Database changes
When i change the default algos on -update for the first time, does it keep those settings for future -update, or do I need to specify each time?
I recently made the mistake of using only dct for some new images I added to the directory. I then tried a new run of update with dct+fdct, but it did nothing. Can you add a way to update the database with new algos?
These are the cases I am thinking and the outcomes I would expect (you may have covered some of these).
- I choose only some algos on first index. Subsequent update commands should use the same settings unless otherwise specified.
- I specify the algos I want to use It should check the hashes (or whatever) for each file to see if all algos are present. if not, it should add the algos for the files that are missing. This would require checking algos before file existence so that files are not skipped when found on the system (will unfortunately slow down scanning)
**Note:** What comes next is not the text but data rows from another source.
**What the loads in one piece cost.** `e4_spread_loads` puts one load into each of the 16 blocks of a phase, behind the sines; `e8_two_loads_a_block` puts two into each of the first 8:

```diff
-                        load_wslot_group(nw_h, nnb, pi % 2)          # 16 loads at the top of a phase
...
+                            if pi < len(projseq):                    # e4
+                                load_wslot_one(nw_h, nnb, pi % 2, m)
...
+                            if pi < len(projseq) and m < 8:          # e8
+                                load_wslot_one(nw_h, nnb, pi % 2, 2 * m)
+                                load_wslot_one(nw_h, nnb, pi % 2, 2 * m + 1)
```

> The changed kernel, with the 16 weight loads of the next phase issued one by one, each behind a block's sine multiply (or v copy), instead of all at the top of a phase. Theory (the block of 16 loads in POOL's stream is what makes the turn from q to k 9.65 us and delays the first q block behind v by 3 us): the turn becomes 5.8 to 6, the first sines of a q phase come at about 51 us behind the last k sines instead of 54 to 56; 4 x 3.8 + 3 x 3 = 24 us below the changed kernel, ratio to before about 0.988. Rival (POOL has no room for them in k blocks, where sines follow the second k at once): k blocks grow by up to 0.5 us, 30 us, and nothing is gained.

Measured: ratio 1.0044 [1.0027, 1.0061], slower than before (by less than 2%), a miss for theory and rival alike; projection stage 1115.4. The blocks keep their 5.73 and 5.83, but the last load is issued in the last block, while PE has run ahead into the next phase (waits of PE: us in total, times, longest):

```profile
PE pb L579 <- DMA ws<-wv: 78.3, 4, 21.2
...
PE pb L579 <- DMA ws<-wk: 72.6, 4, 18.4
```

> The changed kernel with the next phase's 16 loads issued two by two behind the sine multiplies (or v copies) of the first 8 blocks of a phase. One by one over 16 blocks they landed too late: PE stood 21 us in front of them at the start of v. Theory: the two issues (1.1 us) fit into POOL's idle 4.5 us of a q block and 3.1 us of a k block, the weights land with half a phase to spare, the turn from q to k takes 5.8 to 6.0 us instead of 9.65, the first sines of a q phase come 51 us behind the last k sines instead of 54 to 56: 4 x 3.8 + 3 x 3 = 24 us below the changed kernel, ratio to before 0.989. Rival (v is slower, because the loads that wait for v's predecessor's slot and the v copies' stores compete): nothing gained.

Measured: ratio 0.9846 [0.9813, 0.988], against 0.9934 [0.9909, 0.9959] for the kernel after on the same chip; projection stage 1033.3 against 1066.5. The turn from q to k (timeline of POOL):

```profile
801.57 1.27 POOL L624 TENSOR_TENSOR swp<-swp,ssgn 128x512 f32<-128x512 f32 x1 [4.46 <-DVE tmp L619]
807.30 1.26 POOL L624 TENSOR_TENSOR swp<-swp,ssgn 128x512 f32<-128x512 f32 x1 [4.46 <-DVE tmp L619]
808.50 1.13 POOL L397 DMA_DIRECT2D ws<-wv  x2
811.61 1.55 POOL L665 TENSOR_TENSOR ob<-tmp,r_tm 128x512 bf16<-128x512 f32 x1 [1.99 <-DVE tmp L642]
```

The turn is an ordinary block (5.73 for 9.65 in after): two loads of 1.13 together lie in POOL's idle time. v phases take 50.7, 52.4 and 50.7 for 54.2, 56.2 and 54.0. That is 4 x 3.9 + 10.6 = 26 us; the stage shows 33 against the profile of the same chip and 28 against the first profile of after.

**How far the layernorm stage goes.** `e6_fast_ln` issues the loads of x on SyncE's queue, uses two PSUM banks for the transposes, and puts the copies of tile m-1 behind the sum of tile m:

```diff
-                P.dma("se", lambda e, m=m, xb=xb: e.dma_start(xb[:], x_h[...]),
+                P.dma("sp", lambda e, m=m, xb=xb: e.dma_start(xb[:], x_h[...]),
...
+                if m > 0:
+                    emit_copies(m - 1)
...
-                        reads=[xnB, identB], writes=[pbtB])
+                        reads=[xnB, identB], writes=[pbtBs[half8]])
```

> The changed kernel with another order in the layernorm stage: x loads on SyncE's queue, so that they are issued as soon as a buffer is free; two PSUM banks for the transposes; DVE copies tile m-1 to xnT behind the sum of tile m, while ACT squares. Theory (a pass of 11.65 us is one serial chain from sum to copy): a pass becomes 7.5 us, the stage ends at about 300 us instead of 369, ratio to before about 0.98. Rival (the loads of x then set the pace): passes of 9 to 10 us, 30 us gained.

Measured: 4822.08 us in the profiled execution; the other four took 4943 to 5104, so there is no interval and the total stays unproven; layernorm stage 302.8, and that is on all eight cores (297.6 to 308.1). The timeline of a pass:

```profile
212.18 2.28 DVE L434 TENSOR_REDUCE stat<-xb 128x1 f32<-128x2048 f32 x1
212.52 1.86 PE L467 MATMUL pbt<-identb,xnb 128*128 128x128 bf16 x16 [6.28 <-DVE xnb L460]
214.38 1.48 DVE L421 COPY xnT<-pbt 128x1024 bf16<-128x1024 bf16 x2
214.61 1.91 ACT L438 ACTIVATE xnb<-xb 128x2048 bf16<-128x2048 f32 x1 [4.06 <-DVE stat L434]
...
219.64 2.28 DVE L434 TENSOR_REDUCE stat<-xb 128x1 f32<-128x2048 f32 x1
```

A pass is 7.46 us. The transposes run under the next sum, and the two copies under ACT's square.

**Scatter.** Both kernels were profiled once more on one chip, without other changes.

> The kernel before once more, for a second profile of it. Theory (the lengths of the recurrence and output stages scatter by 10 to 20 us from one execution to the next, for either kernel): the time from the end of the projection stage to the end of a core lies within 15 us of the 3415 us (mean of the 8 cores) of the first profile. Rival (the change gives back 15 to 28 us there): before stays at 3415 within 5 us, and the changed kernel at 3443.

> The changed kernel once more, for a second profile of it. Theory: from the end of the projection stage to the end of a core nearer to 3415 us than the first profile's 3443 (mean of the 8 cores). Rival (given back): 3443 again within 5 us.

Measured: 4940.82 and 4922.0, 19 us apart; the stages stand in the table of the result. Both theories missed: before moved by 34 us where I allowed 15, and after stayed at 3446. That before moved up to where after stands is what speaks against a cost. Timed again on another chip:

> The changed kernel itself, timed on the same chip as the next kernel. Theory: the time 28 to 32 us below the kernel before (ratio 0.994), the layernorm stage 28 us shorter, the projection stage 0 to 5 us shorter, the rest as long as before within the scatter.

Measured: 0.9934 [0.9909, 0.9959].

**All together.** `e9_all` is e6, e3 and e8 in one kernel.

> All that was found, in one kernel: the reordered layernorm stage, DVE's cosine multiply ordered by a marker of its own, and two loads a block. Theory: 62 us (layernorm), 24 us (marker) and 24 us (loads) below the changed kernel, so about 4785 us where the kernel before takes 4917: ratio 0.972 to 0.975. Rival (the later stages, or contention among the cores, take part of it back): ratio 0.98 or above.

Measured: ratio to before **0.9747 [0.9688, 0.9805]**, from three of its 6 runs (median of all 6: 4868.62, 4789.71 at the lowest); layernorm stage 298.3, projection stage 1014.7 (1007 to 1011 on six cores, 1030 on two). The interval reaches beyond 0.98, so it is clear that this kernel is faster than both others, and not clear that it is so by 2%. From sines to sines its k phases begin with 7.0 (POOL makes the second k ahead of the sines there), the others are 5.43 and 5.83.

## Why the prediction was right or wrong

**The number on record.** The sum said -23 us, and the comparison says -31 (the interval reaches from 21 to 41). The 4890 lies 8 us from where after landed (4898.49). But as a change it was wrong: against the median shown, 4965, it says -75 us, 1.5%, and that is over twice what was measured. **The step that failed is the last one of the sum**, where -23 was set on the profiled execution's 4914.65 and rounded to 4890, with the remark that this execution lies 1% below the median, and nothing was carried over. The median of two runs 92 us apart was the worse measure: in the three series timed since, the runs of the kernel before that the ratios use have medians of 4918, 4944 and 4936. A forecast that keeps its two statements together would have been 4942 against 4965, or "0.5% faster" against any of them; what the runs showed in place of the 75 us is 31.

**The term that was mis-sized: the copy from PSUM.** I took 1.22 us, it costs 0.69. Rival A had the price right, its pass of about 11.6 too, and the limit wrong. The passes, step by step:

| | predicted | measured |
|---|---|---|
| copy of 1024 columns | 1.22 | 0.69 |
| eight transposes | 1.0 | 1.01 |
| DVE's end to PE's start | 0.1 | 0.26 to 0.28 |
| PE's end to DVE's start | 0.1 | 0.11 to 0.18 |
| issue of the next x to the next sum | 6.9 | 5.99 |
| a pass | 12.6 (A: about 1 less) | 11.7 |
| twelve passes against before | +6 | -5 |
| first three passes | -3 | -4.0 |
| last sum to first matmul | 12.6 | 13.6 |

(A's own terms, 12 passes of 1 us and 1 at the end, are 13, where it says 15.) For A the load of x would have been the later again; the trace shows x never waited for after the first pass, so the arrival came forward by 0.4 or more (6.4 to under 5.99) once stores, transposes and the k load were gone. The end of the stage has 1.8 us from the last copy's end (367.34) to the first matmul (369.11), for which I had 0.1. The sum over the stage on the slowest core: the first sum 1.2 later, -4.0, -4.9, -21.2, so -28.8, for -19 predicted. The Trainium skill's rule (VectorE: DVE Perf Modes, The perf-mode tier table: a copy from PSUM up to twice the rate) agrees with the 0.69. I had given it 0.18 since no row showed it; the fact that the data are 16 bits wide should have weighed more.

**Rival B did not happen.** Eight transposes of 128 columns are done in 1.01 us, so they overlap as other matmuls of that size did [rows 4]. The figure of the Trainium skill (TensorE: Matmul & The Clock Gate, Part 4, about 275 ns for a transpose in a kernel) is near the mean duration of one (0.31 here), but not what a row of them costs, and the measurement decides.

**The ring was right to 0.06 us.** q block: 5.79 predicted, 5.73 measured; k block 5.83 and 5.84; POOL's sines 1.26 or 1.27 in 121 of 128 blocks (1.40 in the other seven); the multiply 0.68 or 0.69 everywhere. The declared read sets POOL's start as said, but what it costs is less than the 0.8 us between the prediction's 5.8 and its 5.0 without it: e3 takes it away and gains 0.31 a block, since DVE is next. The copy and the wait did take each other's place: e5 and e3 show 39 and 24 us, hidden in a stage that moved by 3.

- I want to remove some algos from the index to prune the size. I would love some options to see what algos are in use for the index currently, and to remove some algos from the index
Also, slightly related. I have some issues with graphical programs started from the command line ICE authority because of Whonix. When it crashes a lot has to be done again. It would be awesome if the matches could be saved to disk while it is processing and able to pick up where it left off. This is especially pertinent for template matching which takes the better part of a day on my lousy system.
I would love to hear your thoughts on this and/or any ideas it might have sparked.
I ran -list-index-params on the pictures index and it listed all algos. This means that subsequent calls of update without specifying algos does indeed use them all. As of right now, I guess I will need to start over to get only the algos I want for all images. Once I have a good command with the options I want, I will copy it somewhere to use for every update.
So that gives some more information for the initial question anyway.
My overall thought is, most of the time you just enable all algos because the space/time savings are not significant; the only niche use cases are:
- You have well over 100,000 images to scan (enable DCT only)
- You don't want to index videos
With that said, I think a few "simple" changes would cover your use cases.
- Add
-syncor something that works exactly like-update, additionally adding/removing algos as specified. - If any file is not indexed for the query algo, then the soft warning could add "please use -i.algos dct+fdct -sync"
With that said, I think a few "simple" changes would cover your use cases.
- Add
-syncor something that works exactly like-update, additionally adding/removing algos as specified.- If any file is not indexed for the query algo, then the soft warning could add "please use -i.algos dct+fdct -sync"
That should work great.
I have added -i.sync which is enabled by default, finalized in 2e587bee84b6756a5af56139d78138d7d6464ff8. When -i.algos changes, it only allows adding of new algos, the old ones cannot be broken by adding a different one. I haven't taken it to the point of removing algos yet but the frameowork is mostly in place to do that now.
There is also a warning message for -similar if the requested algo isn't indexed.
I consider the issue resolved unless you think removal is important; personally I don't see the problem as the storage requirements are pretty low.